Below are the steps to set up the project and run the code.
Make sure to install the required libraries by running the following commands:
pip install torch torchvision opencv-contrib-python
pip install scikit-learn kaggle
Before running the code, download the chest X-ray dataset from Kaggle. Ensure you have a Kaggle account and have obtained the API key. Move the kaggle.json file to the required directory:
mkdir -p \~/.kaggle cp ./kaggle.json \~/.kaggle/ chmod 600
\~/.kaggle/kaggle.json
Download and unzip the dataset:
kaggle datasets download -d paultimothymooney/chest-xray-pneumonia
unzip chest-xray-pneumonia.zip
Here are two samples of the Pnemonia and normal images:
The code includes data loading, histogram equalization resizing, and normalization. The dataset is split into training, testing, and validation sets.
Explore the dataset through visualization, including randomly selected X-ray images and checking for class imbalance. Here are the train and test class imbalance visualization:
To address class imbalance, data augmentation techniques are applied, including random resizing, flipping, Gaussian blur, and affine transformations.

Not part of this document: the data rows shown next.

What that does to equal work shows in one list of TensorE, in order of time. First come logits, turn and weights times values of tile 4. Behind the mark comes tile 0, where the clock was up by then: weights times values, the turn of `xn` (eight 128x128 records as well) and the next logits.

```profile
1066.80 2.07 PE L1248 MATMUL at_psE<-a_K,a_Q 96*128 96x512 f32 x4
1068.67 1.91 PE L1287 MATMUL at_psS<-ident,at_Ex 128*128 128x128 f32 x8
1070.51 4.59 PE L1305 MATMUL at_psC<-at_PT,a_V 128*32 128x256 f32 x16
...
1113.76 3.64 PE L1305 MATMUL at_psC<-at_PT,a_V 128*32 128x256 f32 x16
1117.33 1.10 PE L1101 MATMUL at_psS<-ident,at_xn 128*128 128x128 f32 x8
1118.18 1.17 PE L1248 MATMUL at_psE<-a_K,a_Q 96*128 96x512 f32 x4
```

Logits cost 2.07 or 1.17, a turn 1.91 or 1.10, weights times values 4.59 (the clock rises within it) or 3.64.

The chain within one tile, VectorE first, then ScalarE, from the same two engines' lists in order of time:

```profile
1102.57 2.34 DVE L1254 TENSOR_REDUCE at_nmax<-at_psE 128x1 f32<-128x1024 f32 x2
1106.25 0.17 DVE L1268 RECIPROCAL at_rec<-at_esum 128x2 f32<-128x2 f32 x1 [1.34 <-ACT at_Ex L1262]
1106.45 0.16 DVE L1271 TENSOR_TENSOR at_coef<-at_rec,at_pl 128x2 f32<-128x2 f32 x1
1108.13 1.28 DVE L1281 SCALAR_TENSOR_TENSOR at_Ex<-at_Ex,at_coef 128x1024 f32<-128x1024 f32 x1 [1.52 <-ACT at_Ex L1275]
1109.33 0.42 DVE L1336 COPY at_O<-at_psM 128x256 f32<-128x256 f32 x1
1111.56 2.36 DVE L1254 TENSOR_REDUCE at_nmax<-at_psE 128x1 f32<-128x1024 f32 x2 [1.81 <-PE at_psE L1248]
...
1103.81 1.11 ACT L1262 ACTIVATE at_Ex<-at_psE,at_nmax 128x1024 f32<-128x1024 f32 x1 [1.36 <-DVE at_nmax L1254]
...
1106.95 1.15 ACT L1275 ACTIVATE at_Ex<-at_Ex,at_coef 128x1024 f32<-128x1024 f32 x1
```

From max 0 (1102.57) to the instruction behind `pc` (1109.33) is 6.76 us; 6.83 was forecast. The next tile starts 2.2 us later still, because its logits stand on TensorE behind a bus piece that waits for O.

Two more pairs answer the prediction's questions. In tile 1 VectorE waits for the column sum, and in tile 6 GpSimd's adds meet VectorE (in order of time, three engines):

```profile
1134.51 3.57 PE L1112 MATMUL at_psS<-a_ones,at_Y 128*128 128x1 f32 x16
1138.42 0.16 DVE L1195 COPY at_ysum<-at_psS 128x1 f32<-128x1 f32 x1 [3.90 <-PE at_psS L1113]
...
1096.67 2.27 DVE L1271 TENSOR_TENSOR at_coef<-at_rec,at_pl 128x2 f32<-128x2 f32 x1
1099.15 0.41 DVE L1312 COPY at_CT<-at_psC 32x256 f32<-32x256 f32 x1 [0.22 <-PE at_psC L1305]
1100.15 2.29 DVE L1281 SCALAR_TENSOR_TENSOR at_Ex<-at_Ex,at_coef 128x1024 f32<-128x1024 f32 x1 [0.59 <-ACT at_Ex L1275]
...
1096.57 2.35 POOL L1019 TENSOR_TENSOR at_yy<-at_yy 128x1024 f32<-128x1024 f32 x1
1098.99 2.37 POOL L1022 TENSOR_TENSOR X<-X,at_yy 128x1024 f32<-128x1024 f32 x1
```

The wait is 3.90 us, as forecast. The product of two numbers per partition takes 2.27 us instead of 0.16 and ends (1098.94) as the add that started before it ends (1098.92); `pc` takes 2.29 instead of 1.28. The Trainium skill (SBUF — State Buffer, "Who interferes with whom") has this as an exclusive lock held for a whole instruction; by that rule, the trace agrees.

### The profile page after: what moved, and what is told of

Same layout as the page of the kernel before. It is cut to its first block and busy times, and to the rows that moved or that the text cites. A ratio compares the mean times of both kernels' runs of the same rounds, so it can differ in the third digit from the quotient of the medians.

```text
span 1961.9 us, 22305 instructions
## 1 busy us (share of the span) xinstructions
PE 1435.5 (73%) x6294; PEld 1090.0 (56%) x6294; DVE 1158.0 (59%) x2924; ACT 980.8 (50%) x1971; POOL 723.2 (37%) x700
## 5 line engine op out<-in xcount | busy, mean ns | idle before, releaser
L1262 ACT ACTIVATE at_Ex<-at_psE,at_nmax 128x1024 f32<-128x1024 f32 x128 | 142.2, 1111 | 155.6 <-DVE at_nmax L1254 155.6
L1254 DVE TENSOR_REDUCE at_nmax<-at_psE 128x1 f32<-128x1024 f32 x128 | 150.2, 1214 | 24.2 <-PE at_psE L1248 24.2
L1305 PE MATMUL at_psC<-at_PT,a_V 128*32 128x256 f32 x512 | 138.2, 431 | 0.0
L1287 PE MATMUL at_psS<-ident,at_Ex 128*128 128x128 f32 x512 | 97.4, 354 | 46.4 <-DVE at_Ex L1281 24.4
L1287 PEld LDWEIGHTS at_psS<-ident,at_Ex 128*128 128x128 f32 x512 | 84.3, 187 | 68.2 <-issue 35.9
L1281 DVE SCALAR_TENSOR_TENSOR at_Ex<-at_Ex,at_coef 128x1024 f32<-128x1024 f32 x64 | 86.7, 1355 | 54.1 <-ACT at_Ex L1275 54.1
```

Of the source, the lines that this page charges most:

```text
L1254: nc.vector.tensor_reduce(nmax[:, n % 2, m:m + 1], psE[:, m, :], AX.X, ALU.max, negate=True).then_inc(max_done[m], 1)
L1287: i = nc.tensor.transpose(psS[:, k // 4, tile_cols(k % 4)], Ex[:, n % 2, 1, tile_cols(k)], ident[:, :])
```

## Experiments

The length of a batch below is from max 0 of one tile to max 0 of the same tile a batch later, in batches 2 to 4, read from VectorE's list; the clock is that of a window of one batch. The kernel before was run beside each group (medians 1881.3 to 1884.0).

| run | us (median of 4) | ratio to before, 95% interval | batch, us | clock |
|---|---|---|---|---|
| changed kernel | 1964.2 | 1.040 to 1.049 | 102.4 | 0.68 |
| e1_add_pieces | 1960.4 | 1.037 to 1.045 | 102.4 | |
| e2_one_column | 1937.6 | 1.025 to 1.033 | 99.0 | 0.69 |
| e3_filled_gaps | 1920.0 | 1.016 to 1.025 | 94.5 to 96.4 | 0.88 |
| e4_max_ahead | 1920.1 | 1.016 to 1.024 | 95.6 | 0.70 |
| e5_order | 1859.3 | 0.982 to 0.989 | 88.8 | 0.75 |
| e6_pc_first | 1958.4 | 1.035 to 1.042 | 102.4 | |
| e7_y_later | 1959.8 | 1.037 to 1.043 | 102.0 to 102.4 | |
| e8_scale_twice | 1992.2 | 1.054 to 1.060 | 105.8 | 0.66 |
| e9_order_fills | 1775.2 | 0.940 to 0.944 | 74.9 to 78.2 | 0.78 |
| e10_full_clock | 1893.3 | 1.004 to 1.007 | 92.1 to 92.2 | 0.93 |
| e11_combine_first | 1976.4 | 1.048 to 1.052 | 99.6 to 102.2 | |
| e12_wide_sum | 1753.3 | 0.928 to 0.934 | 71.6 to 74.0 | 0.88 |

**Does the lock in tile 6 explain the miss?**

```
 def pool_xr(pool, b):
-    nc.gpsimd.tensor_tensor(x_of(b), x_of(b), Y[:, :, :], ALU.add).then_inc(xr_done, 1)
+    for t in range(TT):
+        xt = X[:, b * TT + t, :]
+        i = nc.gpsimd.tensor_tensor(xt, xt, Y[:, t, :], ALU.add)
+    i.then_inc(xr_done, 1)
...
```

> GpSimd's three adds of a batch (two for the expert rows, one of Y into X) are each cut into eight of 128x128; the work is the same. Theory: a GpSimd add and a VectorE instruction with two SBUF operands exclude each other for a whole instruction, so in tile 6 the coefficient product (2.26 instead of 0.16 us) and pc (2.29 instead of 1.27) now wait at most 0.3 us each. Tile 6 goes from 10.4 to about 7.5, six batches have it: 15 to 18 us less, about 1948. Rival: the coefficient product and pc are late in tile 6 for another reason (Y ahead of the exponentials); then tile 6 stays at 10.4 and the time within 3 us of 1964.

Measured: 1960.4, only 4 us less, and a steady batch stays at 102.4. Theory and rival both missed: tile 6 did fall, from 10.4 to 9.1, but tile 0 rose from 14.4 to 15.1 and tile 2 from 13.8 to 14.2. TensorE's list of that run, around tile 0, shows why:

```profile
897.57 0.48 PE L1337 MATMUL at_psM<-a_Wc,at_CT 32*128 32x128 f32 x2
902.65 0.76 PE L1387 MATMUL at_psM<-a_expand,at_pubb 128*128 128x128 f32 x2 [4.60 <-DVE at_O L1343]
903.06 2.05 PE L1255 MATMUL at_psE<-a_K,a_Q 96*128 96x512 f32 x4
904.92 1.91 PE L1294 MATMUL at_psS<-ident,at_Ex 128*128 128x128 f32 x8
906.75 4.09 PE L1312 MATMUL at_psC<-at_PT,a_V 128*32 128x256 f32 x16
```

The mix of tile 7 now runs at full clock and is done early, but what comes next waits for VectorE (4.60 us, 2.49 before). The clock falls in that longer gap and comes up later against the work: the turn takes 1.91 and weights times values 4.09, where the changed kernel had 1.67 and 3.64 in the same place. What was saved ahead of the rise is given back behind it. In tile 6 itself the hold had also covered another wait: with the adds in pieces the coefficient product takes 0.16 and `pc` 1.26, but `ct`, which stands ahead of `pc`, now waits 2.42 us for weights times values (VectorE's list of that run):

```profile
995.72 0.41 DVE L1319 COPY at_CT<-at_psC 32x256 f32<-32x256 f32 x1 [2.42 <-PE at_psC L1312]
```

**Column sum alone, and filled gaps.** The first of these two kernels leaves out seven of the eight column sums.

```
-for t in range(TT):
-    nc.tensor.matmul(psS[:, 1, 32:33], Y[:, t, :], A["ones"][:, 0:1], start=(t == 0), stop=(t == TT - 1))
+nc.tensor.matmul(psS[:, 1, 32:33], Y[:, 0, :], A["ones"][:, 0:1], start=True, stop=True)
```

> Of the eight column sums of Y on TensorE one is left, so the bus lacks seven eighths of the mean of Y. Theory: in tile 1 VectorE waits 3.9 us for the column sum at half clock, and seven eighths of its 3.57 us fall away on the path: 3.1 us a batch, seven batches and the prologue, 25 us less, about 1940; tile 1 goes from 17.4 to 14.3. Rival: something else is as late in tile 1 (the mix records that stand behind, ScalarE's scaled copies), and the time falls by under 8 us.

Apply unsupervised learning techniques such as KMeans and Gaussian Mixture Models (GMM) for feature extraction and clustering. Principle Component Analysis (PCA) is used to reduce the overhead for both methods.
Train a Convolutional Neural Network (CNN) for image classification. Two architectures are implemented: a custom CNN and a fine-tuned MobileNetV3.
Evaluate the models using metrics such as accuracy, precision, recall, and F1-score. Confusion matrices and ROC curves are also plotted for further analysis.
We compared the performance of unsupervised learning (KMeans and GMM) with supervised learning (CNN) and discussed their strengths and weaknesses.